Língua azul (LA) é uma doença causada pelo vírus da língua azul (VLA) e transmitida por vetores do gênero Culicoides. Estudos sorológicos têm demonstrado a ampla presença do vírus no Brasil; entretanto, informações clínicas da LA na América do Sul são limitadas. Esse trabalho descreve alterações clínico-patológicas em ovinos acometidos pela LA no Sul do Brasil. Em dois surtos, em propriedades distintas, 15 ovinos apresentaram como principais sinais clínicos hipertermia, apatia, aumento de volume da face e região submandibular, dificuldade de deglutição com regurgitação, secreção nasal mucopurulenta esverdeada, alterações respiratórias, além de acentuada perda de peso e erosões na mucosa oral. Os achados de necropsia em seis ovinos afetados incluíram edema subcutâneo na face e região ventral do tórax, secreção nasal esverdeada, esôfago dilatado preenchido por grande quantidade de conteúdo alimentar, pulmões não colabados com áreas consolidadas anteroventrais, bem como luz da traquéia e brônquios preenchida por espuma misturada com conteúdo alimentar. No coração e base da artéria pulmonar, havia focos de hemorragia. Histologicamente, as principais alterações observadas ocorriam no tecido muscular cardíaco e esquelético, especialmente no esôfago e consistiam de lesões bifásicas caracterizadas por degeneração/necrose hialina e flocular de miofibras associadas com micro-calcificação e infiltrado inflamatório mononuclear. Pneumonia aspirativa associada à presença de material vegetal e bactérias na luz de brônquios também foi observada. O diagnóstico de LA foi confirmado pela detecção do genoma viral por duplex RT-PCR em amostras de sangue de animais afetados, seguido da identificação do VLA, sorotipo 12 por sequenciamento.

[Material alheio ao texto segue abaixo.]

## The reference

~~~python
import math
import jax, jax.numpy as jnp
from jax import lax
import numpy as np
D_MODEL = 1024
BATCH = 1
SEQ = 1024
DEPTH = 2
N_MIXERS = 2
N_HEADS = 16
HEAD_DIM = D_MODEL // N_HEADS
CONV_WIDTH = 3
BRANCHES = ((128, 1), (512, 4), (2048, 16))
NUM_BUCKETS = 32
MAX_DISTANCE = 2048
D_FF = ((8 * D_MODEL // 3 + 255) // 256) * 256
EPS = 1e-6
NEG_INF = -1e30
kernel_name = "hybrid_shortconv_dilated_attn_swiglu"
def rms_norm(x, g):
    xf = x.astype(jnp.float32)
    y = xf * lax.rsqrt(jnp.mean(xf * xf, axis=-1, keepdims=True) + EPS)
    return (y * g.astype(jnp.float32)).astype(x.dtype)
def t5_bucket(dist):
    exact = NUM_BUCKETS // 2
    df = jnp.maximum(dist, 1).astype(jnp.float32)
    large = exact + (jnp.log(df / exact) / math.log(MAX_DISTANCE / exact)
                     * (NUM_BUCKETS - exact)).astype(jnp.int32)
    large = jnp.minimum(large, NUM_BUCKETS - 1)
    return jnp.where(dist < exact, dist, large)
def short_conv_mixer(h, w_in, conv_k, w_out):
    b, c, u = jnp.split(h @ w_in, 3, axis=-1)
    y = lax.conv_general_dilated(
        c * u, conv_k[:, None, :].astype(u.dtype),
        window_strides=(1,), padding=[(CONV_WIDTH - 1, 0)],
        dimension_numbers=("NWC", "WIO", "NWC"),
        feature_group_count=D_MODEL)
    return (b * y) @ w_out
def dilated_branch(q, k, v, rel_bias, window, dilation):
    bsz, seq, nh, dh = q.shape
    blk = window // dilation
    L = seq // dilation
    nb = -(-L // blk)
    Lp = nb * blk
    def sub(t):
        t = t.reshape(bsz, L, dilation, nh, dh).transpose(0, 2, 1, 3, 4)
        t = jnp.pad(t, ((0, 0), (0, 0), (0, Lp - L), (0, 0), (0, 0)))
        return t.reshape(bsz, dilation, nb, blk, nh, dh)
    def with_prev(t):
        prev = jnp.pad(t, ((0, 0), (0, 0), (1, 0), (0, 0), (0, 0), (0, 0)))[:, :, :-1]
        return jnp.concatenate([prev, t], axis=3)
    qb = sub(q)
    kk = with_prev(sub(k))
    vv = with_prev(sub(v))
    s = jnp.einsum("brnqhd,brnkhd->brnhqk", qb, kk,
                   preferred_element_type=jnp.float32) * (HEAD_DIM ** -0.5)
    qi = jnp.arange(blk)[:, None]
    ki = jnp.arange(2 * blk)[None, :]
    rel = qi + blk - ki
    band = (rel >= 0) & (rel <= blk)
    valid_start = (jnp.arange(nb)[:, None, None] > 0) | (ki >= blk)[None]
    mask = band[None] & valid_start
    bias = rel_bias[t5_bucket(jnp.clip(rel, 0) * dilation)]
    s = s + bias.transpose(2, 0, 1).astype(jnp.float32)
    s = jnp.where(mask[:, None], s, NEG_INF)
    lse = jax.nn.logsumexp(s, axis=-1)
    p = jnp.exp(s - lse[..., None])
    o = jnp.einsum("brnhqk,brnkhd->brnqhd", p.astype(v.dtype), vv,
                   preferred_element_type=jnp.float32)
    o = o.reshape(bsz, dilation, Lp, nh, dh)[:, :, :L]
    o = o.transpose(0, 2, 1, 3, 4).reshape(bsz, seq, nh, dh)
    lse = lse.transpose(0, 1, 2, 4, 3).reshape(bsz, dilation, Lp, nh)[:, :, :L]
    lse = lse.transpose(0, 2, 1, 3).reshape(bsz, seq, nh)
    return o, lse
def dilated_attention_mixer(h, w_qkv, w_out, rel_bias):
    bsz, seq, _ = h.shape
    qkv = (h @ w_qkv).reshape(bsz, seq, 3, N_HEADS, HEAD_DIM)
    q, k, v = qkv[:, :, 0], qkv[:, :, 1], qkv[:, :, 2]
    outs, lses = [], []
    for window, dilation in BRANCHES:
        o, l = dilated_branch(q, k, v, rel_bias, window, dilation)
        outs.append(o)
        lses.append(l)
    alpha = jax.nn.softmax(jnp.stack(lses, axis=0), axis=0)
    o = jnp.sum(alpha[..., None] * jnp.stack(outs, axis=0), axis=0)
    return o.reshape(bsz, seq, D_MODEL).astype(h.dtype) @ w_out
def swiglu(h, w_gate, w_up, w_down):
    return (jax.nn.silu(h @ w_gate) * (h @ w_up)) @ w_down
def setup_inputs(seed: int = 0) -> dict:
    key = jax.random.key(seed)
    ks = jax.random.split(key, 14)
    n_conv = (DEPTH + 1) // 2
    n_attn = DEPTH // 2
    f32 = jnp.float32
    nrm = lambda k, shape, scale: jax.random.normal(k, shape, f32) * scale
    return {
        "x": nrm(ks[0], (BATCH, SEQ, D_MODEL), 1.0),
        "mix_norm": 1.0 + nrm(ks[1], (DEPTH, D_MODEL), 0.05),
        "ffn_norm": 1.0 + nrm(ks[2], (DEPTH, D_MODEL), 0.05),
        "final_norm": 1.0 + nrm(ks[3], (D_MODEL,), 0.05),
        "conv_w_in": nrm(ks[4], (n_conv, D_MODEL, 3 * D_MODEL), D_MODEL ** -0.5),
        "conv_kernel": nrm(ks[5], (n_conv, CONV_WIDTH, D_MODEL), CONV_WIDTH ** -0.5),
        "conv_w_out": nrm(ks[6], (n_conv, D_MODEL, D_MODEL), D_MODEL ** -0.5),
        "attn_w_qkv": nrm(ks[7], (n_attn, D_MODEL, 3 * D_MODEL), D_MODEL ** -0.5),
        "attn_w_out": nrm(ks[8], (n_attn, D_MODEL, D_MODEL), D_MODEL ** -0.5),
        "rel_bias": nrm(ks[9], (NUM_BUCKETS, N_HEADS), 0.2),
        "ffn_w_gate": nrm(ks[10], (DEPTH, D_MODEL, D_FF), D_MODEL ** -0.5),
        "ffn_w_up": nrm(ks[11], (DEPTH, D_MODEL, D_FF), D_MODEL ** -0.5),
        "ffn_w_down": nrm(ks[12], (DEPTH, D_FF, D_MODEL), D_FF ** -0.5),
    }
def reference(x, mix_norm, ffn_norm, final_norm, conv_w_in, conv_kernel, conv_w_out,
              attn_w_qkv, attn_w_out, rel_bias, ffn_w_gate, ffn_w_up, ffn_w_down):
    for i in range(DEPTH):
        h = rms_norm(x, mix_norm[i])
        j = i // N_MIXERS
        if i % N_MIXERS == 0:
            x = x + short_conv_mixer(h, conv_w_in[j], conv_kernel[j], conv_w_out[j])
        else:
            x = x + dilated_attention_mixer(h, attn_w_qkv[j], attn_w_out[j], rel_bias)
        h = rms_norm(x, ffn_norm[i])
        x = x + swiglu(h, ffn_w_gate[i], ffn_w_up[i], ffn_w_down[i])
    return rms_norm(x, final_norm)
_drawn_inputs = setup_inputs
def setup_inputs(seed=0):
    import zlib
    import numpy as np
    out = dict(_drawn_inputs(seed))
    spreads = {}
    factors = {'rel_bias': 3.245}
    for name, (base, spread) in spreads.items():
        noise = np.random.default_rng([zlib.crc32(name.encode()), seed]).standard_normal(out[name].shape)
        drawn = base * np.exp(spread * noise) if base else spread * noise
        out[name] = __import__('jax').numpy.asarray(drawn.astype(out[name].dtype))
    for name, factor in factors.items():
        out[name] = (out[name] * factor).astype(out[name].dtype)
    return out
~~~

Bluetongue (BT) is a disease caused by bluetongue virus (BTV) and transmitted by vectors of the genus Culicoides. Serological studies have demonstrated the widespread presence of the virus in Brazil, however, clinical information of BT in South America are limited. This article describes clinical and pathological changes observed in sheep naturally infected by BTV in southern Brazil. In two outbreaks on different farms, 15 sheep showed clinical signs such as severe hyperthermia, apathy, swelling of the face and submandibular area, difficulty in swallowing with regurgitation, greenish mucopurulent nasal secretion, severe weight loss, and erosions in the oral mucosa. Necropsy findings in six sheep included subcutaneous edema of the face and ventral region of the chest, greenish nasal discharge, and dilated esophagus filled with abundant food contents, collapsed lungs with areas of anteroventral consolidation, and trachea and bronchi filled by foamy material mixed with food. In the heart and base of the pulmonary artery there were foci of hemorrhage. Histologically, the main changes were in cardiac and skeletal muscles and consisted of biphasic lesions characterized by hyaline and floccular degeneration/necrosis of myofibers associated with micro-mineralization and mononuclear cell infiltration. Pneumonia associated with the presence of organic matter and bacteria in the lumen of the bronchi was also observed. The diagnosis of BT was confirmed by detection of the viral genome by duplex RT-PCR in blood of affected animals, followed by the identification of BTV, serotype 12 by nucleotide sequencing.